PER AMORE, SOLO PER AMORE è l’ultimo, avvincente romanzo di Mathilda Blake, una delle più apprezzate nuove voci del romance italiano.

Tra le altre opere dell’autrice già pubblicate da Mondadori nella collana I Romanzi Passione, ricordiamo L’IRRESISTIBILE, L’INDIMENTICABILE, SULLE ORME DELLA PASSIONE, INTRIGO E SEDUZIONE, GIOCO D’AMORE, COME UNA SINFONIA e CUORE DI GHEPARDO.

 

Ambientazione:

Inghilterra + Nuova Zelanda, 1884

Commenti
  • Michela

    Non vedo l’ora di leggerlo! La penna di Mathilda Blake riesce sempre a incantarmi

  • Silvia

    Già prenotato! Lo sto già pregustando. Trama molto intrigante!

  • Daniela Cavallaro

    Già prenotato✌🏻
    Non vedo l’ora di leggere questo meraviglioso romance sia di cover che di trama😍😍😍della super bravissima romantica Mathilda Blake👏🏻👏🏻👏🏻👏🏻❤❤❤❤

  • Maika

    La vita di Lily è stato un continuo scendere a compromessi, tenere fede ai patti. E anche ora, al capezzale di Liliana, deve fare una promessa che non sa se riuscirà a mantenere: sostituirsi a lei in quella che potrebbe rivelarsi una nuova opportunità di vita. Il pensiero che la tranquillizza è che ogni posto, anche in capo al mondo e sola, sarebbe migliore lontana da Frank. Eppure la decisione di imbarcarsi non è del tutto libera, ma dettata dalla necessità; è vero non vorrebbe deludere Liliana, ma neanche abbandonarla per chiedersi se avrebbe avuto più sue notizie, d’altronde la Nuova Zelanda non è proprio dietro l’angolo.

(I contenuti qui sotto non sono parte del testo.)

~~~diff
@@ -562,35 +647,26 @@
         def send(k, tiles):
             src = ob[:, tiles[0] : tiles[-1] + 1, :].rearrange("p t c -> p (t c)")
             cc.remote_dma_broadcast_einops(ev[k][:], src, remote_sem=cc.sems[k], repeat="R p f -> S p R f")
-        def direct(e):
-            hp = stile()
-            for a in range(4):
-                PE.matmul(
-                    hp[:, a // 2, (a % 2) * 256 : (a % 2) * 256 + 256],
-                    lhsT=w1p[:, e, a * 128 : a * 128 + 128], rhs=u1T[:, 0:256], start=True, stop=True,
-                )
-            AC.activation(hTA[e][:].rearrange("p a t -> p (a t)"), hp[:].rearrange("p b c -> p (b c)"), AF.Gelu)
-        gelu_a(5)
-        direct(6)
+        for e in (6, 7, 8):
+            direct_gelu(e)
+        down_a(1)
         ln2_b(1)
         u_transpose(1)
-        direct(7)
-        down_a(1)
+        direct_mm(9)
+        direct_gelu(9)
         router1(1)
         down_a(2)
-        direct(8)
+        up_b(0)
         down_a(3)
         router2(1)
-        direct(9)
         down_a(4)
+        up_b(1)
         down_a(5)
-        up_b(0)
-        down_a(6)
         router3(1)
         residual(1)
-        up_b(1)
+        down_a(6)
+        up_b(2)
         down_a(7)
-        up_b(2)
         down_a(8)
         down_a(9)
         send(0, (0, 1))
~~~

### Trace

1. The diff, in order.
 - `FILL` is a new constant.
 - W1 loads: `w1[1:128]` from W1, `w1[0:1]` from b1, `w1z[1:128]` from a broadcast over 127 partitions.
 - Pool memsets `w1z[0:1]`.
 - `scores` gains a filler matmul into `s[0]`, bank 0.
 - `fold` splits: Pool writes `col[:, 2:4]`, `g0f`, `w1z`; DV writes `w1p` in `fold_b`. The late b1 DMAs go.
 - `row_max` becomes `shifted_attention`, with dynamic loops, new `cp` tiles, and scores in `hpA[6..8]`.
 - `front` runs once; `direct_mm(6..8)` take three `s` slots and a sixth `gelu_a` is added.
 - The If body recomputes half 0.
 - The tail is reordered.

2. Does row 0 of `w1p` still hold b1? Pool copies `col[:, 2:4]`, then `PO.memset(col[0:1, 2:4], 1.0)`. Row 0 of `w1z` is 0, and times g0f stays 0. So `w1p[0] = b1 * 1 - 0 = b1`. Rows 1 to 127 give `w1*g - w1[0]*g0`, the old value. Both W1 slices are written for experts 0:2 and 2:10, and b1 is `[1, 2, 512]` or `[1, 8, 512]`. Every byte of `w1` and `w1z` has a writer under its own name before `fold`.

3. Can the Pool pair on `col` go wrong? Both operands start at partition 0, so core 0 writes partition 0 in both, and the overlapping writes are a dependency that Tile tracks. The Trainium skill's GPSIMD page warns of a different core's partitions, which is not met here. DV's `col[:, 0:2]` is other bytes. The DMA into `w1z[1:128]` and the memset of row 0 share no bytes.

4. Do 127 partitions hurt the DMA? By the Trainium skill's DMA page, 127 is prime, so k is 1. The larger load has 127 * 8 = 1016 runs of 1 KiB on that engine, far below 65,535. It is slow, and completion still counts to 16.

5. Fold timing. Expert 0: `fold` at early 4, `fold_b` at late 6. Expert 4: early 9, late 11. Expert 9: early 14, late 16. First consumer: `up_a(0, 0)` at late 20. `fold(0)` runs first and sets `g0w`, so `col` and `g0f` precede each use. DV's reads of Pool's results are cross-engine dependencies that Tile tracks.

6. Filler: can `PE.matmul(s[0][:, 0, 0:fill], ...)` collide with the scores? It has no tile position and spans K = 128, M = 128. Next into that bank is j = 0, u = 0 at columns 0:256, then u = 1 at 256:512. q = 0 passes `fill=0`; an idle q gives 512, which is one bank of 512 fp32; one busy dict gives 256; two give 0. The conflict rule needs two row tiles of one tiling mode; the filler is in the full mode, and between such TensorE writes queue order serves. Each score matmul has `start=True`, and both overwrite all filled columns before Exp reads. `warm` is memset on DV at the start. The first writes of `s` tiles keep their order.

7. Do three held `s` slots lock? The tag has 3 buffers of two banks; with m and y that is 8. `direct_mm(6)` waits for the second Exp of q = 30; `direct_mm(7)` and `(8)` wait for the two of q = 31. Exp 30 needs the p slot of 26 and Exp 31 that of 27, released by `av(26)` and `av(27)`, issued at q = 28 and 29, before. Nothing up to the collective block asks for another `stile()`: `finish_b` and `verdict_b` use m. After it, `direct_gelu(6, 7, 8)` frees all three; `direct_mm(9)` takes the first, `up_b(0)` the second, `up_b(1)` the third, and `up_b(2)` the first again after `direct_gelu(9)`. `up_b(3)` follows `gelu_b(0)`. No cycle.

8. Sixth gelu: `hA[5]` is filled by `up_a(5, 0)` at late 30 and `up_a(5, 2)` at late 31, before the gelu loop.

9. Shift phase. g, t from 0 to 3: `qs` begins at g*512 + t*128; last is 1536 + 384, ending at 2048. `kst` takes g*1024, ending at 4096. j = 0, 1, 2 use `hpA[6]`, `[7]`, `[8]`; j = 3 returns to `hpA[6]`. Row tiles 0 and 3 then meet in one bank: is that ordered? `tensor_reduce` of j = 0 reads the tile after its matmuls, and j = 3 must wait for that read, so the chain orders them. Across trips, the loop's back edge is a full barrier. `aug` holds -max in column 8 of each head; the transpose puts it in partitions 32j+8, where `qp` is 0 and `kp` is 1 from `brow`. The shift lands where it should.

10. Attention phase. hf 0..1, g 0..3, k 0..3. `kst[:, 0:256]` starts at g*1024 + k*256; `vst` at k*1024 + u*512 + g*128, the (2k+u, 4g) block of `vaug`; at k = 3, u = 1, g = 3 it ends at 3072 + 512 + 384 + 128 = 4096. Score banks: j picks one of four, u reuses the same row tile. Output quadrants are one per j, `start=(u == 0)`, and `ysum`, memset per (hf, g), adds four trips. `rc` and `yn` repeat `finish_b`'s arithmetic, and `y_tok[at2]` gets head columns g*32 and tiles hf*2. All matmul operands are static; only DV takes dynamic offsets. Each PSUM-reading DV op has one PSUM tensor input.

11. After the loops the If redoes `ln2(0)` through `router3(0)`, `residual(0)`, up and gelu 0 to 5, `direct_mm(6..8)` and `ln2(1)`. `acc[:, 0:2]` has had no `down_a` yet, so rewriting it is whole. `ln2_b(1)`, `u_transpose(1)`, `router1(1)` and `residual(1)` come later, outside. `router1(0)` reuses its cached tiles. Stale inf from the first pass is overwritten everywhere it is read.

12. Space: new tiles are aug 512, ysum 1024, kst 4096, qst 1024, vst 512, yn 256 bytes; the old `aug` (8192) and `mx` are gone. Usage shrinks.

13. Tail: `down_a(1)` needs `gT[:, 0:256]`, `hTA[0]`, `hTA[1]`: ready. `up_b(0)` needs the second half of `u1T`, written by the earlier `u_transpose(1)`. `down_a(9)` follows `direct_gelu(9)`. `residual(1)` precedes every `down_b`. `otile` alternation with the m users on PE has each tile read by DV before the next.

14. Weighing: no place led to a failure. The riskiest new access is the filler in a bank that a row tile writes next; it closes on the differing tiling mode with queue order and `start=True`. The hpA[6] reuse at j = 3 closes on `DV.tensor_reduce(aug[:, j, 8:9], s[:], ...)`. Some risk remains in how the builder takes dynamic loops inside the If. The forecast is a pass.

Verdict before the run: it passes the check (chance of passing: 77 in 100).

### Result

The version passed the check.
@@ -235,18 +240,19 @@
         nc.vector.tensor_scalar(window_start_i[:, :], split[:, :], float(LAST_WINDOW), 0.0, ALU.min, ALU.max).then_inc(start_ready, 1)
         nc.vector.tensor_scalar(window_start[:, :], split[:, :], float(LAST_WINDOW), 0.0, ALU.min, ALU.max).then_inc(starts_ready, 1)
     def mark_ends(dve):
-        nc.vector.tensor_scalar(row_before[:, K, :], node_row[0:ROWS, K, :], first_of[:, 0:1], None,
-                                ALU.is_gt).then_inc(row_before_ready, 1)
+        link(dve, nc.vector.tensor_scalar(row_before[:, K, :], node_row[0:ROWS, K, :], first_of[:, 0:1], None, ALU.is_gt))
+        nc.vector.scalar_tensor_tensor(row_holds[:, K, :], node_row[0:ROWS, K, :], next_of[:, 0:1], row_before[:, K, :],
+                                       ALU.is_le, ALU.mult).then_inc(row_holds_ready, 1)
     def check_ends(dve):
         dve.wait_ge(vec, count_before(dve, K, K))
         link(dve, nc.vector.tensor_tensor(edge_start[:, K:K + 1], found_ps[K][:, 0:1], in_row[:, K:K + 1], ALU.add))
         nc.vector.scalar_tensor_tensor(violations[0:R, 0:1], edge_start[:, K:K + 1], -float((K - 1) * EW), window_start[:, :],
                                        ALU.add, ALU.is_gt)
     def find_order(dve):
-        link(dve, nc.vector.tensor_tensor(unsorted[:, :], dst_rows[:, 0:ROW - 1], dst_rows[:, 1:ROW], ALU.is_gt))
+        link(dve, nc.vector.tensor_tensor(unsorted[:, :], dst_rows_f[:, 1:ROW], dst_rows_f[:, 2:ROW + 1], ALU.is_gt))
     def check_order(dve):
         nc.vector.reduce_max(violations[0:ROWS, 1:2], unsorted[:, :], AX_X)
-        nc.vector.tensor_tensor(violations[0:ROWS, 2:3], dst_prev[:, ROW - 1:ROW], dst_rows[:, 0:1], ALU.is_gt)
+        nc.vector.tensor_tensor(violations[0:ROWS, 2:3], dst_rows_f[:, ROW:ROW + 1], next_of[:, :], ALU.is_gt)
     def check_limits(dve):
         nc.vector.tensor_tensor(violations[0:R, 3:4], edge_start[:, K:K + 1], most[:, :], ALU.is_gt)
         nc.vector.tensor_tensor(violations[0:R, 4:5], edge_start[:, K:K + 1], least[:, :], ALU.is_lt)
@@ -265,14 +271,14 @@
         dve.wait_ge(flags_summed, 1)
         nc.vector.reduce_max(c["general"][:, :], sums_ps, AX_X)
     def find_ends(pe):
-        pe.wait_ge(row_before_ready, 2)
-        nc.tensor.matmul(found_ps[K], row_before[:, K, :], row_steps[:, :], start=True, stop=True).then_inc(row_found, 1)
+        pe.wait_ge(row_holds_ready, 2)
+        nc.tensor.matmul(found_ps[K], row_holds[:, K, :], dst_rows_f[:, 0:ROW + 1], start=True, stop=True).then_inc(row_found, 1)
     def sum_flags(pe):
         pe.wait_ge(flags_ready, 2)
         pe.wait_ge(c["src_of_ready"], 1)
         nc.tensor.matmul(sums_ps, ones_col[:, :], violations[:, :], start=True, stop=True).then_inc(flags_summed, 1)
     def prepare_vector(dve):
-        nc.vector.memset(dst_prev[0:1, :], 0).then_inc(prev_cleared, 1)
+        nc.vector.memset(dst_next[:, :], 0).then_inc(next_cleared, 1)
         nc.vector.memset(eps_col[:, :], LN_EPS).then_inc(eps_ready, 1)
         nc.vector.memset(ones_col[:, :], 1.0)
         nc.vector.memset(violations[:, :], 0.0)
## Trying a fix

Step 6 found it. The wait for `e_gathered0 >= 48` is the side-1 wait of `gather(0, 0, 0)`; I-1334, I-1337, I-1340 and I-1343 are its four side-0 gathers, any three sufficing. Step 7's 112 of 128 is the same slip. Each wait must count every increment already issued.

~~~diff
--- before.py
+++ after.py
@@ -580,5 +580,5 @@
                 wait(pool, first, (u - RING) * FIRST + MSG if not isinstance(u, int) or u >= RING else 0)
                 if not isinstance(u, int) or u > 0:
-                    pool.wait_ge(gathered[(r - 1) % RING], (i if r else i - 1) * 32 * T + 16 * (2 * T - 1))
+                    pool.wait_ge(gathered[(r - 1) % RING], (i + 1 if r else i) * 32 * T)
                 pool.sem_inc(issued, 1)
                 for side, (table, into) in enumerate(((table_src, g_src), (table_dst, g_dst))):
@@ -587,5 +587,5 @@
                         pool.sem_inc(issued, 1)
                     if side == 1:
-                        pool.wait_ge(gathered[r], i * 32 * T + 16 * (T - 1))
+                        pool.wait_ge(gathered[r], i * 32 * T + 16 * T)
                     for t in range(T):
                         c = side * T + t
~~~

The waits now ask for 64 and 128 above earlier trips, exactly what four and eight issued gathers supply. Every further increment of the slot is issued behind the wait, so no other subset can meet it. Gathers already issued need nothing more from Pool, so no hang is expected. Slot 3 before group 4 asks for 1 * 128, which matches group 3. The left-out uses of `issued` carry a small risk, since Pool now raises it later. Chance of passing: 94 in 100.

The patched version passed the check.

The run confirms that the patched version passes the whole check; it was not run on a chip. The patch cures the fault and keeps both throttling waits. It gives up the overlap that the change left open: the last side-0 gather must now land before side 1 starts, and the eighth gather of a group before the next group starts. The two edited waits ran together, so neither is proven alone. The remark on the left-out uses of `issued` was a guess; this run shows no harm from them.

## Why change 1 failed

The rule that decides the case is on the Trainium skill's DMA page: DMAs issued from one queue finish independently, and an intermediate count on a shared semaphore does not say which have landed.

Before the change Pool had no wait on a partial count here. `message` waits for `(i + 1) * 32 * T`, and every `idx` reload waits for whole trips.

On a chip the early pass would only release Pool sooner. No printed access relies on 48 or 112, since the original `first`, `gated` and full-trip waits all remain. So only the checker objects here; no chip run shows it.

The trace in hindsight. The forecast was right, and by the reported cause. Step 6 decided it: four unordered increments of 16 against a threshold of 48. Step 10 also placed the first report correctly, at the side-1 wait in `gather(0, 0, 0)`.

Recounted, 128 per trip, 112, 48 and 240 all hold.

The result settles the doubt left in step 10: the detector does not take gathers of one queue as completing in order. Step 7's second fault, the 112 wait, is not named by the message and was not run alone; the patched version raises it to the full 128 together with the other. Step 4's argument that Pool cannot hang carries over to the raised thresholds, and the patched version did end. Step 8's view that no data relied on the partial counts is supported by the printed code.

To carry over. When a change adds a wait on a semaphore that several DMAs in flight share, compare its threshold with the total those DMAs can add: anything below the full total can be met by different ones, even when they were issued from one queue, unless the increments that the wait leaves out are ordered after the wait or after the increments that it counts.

    Il viaggio si prospetta lungo ed estenuante, è costretta a nascondersi quando, come la manna dal cielo, o meglio definirla un angelo, June Henderson riempie, con la sua compagnia, la lunga navigazione.

    Auckland, Nuova Zelanda, ottobre 1894

    “— Oh, eccovi, mia cara! Finalmente! […]

    Duncan si ritrovò a perdersi nelle iridi zaffiro di Lily che si illuminavano a poco a poco, e capì di essere di fronte a un’attrice nata.”

    Lo sono entrambi, degli attori, perché stanno recitando una parte che non appartiene loro. Se Lily si è sostituita a Liliana, all’insaputa del futuro sposo, anche Duncan le ha nascosto un piccolo dettaglio oltre al fatto che la proposta non è solo dettata dall’empatia nata attraverso delle parole vergate su carta… Tuttavia, a scrivere quelle lettere è stata davvero Lily, quindi se un piccolo interesse da parte di entrambi c’è, le basi per far nascere un rapporto non sono del tutto traballanti. Eppure sembrano odiarsi, e a suon di insulti qualche altro tipo di sensazione emerge.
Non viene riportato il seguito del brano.